RPA, ACCA, IAQA hold co-located convention

SAN ANTONIO, TEXAS — The Radiant Professionals Alliance held its first co-located convention and show with the Air Conditioning Contractors of America, the Indoor Air Quality Association and their joint B.E.S.T. trade show here in February. The nascent collaboration was hindered because the contractor groups — and their respective seminars — were forced into separate hotels, so there was less cross-pollination than had been hoped for. That problem will be eliminated at next year’s March conventions and show in Las Vegas when all the groups will be in the same hotel.

The collaboration with the two complementary associations are part of RPA Executive Director Ted Lowe’s commitment to expanding the playing field for radiant heating and cooling.

Hydronic stalwarts and RPA supporters who participated in the tradeshow included Apricus Solar, Caleffi North America, Daikin McQuay, Electro-Plastics, FLIR, Fluke, Grundfos Pumps, Mr. PEX Systems, Noble, Radiant Complete, Rheem, Roth America, Taco, Uponor, Viega, Warmboard, Webstone, Wilo USA, and both of the code bodies, International Association of Plumbing & Mechanical Officials and the International Code Council.

One of the RPA seminars featured contractor Dave Yates, F.W. Behler, York, Pa., and CONTRACTOR columnist, explaining how to sell high efficiency equipment even while being the high bidder.

Yates began by noting that comfort problems in a house created by a large single zone would typically be addressed by installing zone dampers and a bypass zone. While that might handle comfort problems, it doesn’t reduce energy use and operating costs. The way to do that, Yates said, is to switch to a European mindset that you only heat or cool the rooms that are occupied. He’s done that using mini-split air conditioners or heat pumps for 25-years without problems.

New modulating inverter drive heat pumps are the future of the industry, he said. The way an inverter work is that it takes 220V single phase and converts it to 360V DC and then inverts it to 200V simulated three-phase. That allows infinite modulation, uses only the energy needed at the time, and allows heat pumps to work without auxiliary heat to temperatures below 0°F. Efficiencies are 26 SEER and 12 HSPF, in the range of geothermal heat pumps. Yates noted that geothermal heat pumps will soon use inverters themselves, increasing their efficiency by another 30%. Because rooms are conditioned with separate indoor units, some units on the market allow simultaneous heating and cooling in different rooms.
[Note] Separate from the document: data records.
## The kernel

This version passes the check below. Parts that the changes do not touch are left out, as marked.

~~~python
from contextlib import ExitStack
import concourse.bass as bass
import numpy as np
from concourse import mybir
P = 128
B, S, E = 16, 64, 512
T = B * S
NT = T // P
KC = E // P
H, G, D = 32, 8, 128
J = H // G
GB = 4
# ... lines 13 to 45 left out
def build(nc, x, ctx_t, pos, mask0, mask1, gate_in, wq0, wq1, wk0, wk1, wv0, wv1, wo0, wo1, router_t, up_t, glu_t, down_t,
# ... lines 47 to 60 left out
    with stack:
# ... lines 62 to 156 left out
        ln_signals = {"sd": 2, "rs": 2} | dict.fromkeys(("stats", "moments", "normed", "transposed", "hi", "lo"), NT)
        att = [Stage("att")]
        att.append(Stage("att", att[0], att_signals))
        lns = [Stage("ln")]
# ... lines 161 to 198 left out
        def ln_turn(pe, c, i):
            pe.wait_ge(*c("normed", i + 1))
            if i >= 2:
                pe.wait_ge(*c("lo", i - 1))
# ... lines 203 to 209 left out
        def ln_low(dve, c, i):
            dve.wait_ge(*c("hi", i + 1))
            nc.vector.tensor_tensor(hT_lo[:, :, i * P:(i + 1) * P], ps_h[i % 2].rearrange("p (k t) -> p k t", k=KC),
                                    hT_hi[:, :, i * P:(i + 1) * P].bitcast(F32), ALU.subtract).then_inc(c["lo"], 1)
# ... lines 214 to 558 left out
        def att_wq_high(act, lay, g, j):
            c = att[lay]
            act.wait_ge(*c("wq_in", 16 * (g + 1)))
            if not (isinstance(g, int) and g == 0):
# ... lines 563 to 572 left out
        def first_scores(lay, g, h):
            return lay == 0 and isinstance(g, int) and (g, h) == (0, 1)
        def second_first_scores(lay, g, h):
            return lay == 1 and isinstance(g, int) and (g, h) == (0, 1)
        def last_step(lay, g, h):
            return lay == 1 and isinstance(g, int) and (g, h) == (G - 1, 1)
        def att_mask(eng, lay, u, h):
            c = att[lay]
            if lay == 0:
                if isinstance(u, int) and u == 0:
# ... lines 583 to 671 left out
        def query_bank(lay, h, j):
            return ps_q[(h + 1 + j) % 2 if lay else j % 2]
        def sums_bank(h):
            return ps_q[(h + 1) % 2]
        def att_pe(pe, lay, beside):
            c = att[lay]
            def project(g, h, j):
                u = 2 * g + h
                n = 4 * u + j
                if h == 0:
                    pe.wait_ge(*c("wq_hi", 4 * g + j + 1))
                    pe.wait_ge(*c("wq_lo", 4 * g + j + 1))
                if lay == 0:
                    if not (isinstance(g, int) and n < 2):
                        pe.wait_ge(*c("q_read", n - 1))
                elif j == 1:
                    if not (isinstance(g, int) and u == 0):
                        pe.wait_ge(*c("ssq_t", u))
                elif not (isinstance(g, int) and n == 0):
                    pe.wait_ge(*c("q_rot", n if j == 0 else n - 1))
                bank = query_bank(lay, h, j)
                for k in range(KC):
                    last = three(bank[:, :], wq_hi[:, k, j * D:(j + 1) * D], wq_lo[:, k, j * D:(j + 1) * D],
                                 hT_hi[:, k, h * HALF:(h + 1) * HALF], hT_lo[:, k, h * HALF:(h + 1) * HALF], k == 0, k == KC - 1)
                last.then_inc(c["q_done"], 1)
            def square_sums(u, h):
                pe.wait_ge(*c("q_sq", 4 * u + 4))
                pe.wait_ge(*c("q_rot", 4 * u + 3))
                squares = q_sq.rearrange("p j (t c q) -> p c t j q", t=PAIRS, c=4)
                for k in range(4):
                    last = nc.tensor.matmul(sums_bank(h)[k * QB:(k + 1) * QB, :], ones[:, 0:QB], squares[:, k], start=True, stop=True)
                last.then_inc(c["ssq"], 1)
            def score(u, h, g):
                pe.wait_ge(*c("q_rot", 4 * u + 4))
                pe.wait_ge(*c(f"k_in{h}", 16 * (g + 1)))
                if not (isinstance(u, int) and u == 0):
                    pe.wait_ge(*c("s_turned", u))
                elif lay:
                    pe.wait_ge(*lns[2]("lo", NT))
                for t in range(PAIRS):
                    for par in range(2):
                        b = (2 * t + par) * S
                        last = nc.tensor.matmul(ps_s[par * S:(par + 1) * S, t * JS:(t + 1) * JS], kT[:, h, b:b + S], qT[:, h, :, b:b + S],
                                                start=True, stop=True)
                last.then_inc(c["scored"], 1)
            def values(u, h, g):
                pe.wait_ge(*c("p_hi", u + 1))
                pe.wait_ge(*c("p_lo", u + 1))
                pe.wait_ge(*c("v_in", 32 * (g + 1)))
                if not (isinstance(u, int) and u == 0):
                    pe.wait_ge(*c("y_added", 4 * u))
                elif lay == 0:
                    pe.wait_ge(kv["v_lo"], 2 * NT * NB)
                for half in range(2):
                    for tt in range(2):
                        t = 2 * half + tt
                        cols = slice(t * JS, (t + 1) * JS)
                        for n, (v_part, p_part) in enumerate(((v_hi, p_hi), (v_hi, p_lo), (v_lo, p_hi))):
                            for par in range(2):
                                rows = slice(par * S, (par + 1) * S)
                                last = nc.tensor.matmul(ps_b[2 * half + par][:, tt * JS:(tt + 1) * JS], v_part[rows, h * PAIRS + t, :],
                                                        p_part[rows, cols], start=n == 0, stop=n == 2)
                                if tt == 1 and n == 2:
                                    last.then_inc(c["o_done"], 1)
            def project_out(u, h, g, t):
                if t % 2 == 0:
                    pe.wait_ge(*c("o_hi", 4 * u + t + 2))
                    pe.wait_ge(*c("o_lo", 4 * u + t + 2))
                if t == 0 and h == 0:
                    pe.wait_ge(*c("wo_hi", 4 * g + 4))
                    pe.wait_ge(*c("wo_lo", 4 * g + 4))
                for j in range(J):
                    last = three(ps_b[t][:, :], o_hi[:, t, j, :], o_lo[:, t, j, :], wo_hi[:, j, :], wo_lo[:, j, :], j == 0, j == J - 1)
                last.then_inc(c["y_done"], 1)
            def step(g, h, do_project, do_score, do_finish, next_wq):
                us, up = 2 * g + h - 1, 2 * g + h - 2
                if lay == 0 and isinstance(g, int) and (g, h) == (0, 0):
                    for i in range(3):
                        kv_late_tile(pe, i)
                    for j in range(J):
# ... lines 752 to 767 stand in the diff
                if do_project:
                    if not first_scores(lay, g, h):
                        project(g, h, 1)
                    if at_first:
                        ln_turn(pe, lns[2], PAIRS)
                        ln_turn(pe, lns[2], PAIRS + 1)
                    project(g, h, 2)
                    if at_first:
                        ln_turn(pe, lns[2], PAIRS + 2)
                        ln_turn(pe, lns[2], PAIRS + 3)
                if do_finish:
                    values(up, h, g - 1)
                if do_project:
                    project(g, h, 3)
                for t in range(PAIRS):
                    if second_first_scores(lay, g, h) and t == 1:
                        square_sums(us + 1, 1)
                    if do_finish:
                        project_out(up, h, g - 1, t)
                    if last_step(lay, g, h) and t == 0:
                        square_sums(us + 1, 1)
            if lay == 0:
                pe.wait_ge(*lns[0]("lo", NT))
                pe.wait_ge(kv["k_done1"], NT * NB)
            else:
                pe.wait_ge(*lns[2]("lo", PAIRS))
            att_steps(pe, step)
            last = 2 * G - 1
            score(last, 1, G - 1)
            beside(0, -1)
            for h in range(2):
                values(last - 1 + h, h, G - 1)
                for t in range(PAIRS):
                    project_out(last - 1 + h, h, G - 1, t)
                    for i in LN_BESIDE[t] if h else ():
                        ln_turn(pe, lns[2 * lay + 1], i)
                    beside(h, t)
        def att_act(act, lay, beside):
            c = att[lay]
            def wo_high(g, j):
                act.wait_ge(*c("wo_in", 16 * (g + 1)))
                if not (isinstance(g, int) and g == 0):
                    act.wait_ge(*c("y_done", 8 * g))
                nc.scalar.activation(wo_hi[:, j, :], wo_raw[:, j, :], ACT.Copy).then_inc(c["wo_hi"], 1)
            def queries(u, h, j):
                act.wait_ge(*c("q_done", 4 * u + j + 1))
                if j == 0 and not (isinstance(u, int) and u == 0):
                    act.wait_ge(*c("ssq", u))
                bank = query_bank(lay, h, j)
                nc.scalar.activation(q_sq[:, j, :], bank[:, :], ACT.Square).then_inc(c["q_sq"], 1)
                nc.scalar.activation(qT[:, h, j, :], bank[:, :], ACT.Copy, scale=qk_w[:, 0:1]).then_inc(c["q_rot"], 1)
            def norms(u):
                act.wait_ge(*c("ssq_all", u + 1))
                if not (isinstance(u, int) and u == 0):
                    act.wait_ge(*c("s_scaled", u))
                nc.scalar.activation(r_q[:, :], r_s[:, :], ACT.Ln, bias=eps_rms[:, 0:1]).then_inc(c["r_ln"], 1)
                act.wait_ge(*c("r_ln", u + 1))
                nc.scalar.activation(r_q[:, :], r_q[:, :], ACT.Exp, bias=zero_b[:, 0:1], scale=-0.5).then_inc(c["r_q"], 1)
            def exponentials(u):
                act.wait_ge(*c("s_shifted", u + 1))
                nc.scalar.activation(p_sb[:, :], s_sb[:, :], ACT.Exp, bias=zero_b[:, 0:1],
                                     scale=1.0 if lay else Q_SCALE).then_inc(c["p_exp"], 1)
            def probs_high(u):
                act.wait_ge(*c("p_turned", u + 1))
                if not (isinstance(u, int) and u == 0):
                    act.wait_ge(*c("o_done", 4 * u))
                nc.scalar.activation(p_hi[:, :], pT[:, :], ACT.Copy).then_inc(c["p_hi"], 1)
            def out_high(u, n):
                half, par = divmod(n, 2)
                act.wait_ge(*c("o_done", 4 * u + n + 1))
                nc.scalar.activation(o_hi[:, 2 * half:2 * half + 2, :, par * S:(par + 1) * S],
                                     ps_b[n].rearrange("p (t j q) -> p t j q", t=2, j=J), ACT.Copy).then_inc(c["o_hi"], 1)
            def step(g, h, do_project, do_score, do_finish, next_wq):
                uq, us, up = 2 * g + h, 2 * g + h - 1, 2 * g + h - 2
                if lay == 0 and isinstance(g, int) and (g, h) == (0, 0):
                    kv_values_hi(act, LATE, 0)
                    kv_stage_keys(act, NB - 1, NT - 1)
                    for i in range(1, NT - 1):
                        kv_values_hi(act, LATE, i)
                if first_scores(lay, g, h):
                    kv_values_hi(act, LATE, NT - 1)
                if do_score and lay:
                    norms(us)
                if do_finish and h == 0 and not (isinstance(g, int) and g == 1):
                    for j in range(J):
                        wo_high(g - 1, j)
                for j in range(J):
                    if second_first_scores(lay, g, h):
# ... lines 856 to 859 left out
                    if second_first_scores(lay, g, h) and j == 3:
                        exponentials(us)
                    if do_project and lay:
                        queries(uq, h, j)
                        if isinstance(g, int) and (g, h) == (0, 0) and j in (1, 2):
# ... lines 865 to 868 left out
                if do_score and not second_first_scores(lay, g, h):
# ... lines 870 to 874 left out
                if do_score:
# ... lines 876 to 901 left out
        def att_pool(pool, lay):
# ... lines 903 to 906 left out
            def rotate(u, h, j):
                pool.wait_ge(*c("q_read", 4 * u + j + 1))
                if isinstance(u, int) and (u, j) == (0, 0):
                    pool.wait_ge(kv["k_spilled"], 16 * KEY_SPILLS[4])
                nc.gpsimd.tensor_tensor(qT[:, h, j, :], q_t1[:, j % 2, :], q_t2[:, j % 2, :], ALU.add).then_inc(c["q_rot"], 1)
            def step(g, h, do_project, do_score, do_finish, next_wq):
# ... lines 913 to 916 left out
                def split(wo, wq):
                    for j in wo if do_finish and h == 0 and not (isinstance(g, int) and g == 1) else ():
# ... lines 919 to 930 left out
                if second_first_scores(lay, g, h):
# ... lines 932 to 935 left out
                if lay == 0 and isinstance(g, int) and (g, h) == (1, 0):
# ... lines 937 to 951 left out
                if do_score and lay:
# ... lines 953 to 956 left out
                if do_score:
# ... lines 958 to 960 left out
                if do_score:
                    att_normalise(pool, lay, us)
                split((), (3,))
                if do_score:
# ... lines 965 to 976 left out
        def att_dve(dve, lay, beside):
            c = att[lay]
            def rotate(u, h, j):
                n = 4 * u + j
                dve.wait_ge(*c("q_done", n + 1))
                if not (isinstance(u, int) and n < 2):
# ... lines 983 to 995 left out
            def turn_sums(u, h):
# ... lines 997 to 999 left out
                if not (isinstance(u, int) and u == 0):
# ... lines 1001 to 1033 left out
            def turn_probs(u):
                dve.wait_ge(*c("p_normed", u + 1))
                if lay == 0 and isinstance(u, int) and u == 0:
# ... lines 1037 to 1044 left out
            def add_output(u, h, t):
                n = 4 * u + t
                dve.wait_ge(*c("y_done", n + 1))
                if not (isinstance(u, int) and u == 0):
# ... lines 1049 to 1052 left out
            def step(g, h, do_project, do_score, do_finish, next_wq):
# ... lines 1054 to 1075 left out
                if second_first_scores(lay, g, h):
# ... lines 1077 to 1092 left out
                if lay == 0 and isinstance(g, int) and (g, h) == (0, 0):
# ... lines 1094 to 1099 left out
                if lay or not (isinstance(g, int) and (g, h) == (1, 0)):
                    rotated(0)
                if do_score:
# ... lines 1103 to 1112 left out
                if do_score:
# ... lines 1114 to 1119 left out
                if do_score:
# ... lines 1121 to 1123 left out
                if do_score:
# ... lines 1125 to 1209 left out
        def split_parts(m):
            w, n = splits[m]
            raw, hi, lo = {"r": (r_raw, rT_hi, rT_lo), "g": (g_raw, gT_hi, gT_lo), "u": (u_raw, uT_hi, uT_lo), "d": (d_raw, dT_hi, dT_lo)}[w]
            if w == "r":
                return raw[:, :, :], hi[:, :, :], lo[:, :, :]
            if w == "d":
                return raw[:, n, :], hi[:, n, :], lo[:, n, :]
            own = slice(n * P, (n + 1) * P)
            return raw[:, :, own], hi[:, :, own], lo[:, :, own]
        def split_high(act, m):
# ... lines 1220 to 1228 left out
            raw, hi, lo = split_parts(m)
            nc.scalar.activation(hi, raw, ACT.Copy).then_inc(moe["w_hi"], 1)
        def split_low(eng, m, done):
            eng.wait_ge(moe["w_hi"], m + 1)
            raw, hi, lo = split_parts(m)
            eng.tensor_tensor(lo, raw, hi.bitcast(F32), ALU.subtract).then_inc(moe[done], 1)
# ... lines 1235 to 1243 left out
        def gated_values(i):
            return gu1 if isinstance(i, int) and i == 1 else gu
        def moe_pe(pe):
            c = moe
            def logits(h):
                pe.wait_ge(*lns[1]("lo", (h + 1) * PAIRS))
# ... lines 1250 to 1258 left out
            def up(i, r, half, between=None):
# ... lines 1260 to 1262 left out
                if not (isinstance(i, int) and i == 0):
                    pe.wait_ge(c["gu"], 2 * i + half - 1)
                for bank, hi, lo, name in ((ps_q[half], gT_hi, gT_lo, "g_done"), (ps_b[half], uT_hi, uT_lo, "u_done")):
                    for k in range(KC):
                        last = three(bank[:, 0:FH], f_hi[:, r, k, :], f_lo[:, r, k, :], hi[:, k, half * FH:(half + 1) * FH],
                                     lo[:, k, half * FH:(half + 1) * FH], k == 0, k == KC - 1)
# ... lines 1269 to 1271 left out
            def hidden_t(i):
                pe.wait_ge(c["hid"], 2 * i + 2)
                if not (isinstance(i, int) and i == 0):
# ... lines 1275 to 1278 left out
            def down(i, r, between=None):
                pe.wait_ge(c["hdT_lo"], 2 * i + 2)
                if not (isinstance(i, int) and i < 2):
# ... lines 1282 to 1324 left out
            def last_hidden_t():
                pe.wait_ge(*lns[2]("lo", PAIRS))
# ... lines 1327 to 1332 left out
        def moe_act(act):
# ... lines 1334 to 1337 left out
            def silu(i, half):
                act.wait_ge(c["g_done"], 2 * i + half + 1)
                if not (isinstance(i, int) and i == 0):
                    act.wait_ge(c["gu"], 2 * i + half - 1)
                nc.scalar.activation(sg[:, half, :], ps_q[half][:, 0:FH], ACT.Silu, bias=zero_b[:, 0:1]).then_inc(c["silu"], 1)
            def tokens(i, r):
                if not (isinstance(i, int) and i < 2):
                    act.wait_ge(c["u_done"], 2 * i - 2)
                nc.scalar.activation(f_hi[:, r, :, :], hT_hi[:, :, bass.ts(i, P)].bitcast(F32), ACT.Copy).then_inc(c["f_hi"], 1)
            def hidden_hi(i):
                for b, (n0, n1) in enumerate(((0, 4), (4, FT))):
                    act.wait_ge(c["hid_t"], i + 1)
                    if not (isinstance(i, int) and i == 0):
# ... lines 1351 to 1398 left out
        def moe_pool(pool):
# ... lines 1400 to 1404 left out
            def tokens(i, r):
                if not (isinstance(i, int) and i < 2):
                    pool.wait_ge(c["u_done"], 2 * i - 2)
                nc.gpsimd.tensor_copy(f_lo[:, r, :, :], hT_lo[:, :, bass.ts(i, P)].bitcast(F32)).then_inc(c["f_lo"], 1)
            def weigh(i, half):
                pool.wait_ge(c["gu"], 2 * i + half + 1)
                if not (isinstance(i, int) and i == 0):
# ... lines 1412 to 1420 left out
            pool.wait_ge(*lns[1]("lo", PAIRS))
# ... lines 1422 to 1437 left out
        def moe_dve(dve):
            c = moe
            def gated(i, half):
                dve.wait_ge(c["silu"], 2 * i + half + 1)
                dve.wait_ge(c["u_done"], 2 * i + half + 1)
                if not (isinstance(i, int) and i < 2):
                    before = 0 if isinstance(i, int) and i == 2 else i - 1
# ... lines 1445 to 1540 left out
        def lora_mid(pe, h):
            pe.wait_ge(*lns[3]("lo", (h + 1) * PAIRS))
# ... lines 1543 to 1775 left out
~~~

Electronically commuted motors have started a revolution, Yates said, which started with HVAC blower motors and has now moved to hydronic circulators. Now that the heating and cooling equipment modulates up and down, the pumps and blowers can follow along.

Pump energy can be considerable, he noted. In the 10-zone hydronic experiment that is his own house, Yates discovered that circulators were using 1,186W when all 10 zones were on. He has switched to two ECM circulators and 10 3W zone valves, reducing his electric consumption for heat distribution by 93%. That discovery, he said, has altered the way he does business.

He sells high-efficiency equipment based on return on investment and a new term he invented, Energy Conservation Value. Energy Conservation Value, or ECV, is the annual cost savings from high efficiency equipment. Yates doesn’t give customers a price for equipment and leave it at that — that makes the equipment a commodity. Instead he focuses on the difference in price between a standard offering and a high-efficiency product and on the operating cost difference between the two.

His formula is to take the difference in operating costs and divide it by the difference in selling price to get to ROI. For example, a 95% efficient boiler may cost $2,500 more than an 82% efficient boiler. If the high efficiency boiler can modulate down to low temperatures as opposed to 180°F, it can save $1,000 per year in operating costs. The $1,000 in savings divided by the $2,500 price difference is 0.4, and 0.4 x 100 = 40% ROI.

Simple payback in this case is two and half years, but that’s if fuel costs don’t rise and they typically increase by 5% a year. Yates always shows customers the effect of increasing fuel costs on operating costs over a 20-year period. Yates ran the numbers on his own mechanical room change-out that cost him $3,485. Over a 20-year period he is avoiding paying $15,644 to the electric company for an average ROI of 24.67%.

On new construction the savings and ROI would be better, he said.